Work required: Look below for the lines from the one with "Moving a transfer" to the one with "- A fall to", and copy exactly those lines, both ends included.

Data extract:
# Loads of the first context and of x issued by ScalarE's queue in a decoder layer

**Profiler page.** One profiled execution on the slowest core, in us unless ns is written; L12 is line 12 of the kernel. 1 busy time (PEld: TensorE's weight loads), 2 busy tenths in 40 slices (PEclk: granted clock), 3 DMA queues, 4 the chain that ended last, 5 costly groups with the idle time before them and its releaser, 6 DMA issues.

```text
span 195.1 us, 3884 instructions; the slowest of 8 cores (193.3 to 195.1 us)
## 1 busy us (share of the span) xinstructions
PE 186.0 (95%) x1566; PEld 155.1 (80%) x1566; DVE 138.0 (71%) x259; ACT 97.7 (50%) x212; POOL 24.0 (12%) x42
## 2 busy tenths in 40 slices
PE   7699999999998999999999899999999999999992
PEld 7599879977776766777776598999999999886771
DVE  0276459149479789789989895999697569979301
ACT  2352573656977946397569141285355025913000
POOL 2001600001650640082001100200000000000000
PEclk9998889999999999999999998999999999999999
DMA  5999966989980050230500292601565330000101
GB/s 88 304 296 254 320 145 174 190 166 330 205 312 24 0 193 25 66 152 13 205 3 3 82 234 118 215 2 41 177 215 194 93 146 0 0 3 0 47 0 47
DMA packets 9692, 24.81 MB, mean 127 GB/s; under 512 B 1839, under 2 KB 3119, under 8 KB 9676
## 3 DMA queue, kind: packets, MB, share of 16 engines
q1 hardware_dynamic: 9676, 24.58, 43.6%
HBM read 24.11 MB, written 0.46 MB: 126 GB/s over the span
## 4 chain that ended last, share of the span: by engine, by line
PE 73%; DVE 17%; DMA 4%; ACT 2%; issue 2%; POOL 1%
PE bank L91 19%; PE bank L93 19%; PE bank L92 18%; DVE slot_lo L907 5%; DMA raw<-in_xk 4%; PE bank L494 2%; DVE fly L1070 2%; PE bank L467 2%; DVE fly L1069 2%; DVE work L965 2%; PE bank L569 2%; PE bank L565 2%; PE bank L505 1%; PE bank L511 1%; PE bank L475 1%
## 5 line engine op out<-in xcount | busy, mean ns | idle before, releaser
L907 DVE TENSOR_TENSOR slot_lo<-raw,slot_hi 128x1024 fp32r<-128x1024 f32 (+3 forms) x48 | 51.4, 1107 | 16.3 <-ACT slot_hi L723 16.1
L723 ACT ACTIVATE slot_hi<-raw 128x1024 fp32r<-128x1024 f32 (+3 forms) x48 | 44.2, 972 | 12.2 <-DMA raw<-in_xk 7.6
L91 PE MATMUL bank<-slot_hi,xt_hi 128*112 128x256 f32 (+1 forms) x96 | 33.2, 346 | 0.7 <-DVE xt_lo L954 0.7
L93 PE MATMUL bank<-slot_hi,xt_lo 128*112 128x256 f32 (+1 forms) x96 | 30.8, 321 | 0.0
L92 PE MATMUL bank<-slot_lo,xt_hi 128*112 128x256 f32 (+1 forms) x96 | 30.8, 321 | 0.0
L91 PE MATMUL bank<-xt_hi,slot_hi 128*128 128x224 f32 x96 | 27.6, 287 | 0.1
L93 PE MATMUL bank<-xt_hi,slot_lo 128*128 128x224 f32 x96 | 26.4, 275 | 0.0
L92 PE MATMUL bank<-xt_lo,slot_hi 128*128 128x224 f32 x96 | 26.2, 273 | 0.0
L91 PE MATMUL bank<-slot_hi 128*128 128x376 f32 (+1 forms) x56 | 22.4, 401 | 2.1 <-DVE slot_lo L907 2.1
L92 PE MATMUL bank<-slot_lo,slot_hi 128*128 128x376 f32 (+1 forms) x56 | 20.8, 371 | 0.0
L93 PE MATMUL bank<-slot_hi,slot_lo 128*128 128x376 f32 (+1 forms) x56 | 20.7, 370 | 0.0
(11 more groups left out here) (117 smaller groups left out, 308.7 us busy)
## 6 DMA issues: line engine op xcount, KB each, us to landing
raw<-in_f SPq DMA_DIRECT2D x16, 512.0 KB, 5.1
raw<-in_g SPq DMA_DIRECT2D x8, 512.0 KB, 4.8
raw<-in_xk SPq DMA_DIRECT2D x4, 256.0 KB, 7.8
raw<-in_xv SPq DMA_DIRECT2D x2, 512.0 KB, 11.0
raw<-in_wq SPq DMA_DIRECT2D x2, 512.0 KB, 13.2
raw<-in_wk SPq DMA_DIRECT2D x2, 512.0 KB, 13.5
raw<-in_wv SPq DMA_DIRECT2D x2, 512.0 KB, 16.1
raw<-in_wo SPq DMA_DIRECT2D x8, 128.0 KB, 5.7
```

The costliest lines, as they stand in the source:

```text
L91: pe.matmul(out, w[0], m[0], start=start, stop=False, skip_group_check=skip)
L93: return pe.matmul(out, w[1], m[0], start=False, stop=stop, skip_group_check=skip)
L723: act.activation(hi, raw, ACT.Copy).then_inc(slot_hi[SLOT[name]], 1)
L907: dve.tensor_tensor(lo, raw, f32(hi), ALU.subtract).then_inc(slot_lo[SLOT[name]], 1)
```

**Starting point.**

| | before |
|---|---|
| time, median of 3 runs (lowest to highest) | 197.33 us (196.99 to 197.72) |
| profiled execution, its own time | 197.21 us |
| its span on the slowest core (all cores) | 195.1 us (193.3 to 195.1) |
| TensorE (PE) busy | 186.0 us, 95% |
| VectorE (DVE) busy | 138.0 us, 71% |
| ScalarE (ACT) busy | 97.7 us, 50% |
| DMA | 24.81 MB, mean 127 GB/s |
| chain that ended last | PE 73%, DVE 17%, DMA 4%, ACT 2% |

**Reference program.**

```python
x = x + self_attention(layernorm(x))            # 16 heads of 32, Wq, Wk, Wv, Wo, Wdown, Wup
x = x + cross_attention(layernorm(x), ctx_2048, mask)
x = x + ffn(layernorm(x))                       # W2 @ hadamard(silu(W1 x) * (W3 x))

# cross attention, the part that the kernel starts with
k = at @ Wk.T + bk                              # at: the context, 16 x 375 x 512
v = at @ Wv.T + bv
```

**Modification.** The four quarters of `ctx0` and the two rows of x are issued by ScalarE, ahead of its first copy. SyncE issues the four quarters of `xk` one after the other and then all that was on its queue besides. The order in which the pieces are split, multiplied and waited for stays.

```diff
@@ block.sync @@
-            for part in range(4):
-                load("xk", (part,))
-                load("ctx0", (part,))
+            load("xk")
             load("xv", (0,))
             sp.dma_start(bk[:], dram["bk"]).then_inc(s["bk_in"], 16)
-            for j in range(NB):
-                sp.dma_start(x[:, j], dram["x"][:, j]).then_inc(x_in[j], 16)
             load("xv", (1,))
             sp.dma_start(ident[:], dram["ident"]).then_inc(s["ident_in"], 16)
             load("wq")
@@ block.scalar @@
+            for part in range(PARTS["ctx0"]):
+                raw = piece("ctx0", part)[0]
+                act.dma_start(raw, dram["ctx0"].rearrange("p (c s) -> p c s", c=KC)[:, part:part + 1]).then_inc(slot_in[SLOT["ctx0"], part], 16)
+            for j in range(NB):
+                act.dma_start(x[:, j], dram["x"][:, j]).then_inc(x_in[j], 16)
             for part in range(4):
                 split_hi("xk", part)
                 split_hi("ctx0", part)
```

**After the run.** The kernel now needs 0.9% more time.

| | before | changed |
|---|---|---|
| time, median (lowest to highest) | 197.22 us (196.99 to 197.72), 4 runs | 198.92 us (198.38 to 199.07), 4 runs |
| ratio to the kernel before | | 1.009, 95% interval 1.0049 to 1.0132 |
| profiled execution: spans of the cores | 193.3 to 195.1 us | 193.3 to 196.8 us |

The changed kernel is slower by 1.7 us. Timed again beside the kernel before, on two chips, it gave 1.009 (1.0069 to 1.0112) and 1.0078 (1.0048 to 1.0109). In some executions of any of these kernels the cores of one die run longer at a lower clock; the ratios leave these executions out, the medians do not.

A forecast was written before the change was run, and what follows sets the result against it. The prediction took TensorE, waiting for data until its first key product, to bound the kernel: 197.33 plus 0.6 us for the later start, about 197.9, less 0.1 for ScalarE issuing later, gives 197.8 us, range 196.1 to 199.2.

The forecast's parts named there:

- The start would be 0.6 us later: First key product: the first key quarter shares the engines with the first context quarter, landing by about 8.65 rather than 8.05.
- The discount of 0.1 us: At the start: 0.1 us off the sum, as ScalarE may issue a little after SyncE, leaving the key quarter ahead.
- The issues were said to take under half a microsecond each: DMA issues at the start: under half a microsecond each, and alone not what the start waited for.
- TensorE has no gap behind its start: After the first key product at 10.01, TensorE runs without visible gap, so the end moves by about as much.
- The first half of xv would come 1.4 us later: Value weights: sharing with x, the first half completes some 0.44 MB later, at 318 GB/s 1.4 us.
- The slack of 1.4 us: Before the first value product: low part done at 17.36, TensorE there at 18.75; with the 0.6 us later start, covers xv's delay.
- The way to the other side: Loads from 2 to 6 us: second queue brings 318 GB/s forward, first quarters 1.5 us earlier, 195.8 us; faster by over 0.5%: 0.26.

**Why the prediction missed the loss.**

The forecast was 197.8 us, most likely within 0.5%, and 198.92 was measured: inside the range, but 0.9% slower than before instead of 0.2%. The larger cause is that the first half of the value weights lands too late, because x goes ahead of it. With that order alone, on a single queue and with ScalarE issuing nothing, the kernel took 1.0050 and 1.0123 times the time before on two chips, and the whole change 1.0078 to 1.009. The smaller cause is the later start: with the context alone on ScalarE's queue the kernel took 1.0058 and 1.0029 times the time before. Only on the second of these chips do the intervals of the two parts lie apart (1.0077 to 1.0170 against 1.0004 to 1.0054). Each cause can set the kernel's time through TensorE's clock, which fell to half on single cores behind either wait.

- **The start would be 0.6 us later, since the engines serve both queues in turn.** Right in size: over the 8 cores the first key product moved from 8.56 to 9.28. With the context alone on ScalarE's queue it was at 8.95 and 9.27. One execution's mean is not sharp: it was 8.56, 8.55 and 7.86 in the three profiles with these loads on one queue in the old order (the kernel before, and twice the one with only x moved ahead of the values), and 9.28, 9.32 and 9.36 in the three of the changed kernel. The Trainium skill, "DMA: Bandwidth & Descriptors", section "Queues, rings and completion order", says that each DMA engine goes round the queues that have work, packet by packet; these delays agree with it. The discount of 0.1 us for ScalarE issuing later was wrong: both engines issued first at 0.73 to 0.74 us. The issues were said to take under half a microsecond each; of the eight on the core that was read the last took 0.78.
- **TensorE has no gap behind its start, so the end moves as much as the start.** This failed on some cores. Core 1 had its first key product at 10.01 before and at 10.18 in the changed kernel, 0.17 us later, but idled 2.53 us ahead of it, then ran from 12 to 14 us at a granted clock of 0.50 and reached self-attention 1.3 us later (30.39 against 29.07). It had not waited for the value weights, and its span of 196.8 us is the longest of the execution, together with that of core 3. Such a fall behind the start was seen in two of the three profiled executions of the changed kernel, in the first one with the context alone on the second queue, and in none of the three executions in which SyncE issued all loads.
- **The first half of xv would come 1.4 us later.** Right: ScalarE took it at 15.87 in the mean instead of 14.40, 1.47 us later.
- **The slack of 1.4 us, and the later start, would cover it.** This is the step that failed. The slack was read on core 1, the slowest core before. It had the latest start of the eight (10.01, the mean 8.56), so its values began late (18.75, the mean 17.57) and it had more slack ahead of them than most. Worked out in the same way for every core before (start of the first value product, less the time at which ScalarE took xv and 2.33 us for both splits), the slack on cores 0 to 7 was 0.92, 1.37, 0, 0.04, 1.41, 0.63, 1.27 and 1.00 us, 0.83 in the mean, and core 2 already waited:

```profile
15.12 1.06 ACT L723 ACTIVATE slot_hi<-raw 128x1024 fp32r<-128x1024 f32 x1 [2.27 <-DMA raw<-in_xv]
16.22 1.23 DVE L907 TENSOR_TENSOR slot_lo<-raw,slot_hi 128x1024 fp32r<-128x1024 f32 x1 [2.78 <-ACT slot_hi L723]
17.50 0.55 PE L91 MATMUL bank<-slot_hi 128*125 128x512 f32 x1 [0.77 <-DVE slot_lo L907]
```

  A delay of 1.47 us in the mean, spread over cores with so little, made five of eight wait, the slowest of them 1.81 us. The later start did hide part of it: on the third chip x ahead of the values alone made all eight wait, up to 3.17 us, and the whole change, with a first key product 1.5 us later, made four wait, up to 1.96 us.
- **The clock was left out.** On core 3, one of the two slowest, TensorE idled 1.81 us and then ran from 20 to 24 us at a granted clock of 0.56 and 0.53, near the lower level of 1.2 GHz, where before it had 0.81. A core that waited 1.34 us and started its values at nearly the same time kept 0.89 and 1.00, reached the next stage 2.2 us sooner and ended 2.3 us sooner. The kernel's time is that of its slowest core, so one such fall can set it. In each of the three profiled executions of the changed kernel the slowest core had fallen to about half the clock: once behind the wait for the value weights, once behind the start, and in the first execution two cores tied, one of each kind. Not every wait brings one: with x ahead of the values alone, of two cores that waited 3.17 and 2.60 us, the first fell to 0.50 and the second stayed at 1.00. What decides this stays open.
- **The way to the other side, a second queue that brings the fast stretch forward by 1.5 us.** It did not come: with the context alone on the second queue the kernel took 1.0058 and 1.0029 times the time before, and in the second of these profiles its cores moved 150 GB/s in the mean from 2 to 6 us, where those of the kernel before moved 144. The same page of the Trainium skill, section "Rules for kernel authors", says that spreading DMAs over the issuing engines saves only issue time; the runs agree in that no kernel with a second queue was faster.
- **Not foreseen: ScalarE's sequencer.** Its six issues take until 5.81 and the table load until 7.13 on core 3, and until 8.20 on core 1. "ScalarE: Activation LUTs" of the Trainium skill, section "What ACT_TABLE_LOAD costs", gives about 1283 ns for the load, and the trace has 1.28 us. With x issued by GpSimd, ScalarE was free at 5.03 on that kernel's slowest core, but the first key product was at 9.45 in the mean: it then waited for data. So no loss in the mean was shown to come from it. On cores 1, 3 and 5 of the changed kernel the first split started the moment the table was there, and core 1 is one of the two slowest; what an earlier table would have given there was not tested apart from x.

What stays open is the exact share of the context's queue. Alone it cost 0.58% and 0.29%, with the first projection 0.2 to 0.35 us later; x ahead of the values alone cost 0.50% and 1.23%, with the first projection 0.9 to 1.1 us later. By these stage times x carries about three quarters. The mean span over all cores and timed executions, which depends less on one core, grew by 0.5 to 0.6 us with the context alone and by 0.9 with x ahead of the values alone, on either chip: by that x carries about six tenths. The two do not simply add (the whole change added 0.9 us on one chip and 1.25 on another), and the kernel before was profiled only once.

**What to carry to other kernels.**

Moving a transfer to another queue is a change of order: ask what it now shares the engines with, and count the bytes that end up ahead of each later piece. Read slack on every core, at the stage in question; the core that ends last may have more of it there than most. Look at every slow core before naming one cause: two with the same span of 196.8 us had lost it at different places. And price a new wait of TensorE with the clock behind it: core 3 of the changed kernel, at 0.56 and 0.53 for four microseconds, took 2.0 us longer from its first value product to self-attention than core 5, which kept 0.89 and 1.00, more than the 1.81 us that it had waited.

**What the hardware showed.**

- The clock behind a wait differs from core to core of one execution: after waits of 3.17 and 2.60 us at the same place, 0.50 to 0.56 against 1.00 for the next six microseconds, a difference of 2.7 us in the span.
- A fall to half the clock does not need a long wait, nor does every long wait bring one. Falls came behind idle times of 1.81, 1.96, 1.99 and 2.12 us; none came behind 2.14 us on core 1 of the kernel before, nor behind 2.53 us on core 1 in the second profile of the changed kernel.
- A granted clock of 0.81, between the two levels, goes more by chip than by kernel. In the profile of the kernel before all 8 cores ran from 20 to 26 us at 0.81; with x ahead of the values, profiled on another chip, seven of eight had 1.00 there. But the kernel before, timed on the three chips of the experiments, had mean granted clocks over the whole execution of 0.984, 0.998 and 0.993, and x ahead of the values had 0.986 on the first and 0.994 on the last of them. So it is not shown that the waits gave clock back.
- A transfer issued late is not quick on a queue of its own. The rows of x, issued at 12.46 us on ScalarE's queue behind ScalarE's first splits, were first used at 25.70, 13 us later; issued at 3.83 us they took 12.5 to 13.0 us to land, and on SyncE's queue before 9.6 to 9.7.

Reply:
Moving a transfer to another queue is a change of order: ask what it now shares the engines with, and count the bytes that end up ahead of each later piece. Read slack on every core, at the stage in question; the core that ends last may have more of it there than most. Look at every slow core before naming one cause: two with the same span of 196.8 us had lost it at different places. And price a new wait of TensorE with the clock behind it: core 3 of the changed kernel, at 0.56 and 0.53 for four microseconds, took 2.0 us longer from its first value product to self-attention than core 5, which kept 0.89 and 1.00, more than the 1.81 us that it had waited.

**What the hardware showed.**

- The clock behind a wait differs from core to core of one execution: after waits of 3.17 and 2.60 us at the same place, 0.50 to 0.56 against 1.00 for the next six microseconds, a difference of 2.7 us in the span.
- A fall to half the clock does not need a long wait, nor does every long wait bring one. Falls came behind idle times of 1.81, 1.96, 1.99 and 2.12 us; none came behind 2.14 us on core 1 of the kernel before, nor behind 2.53 us on core 1 in the second profile of the changed kernel.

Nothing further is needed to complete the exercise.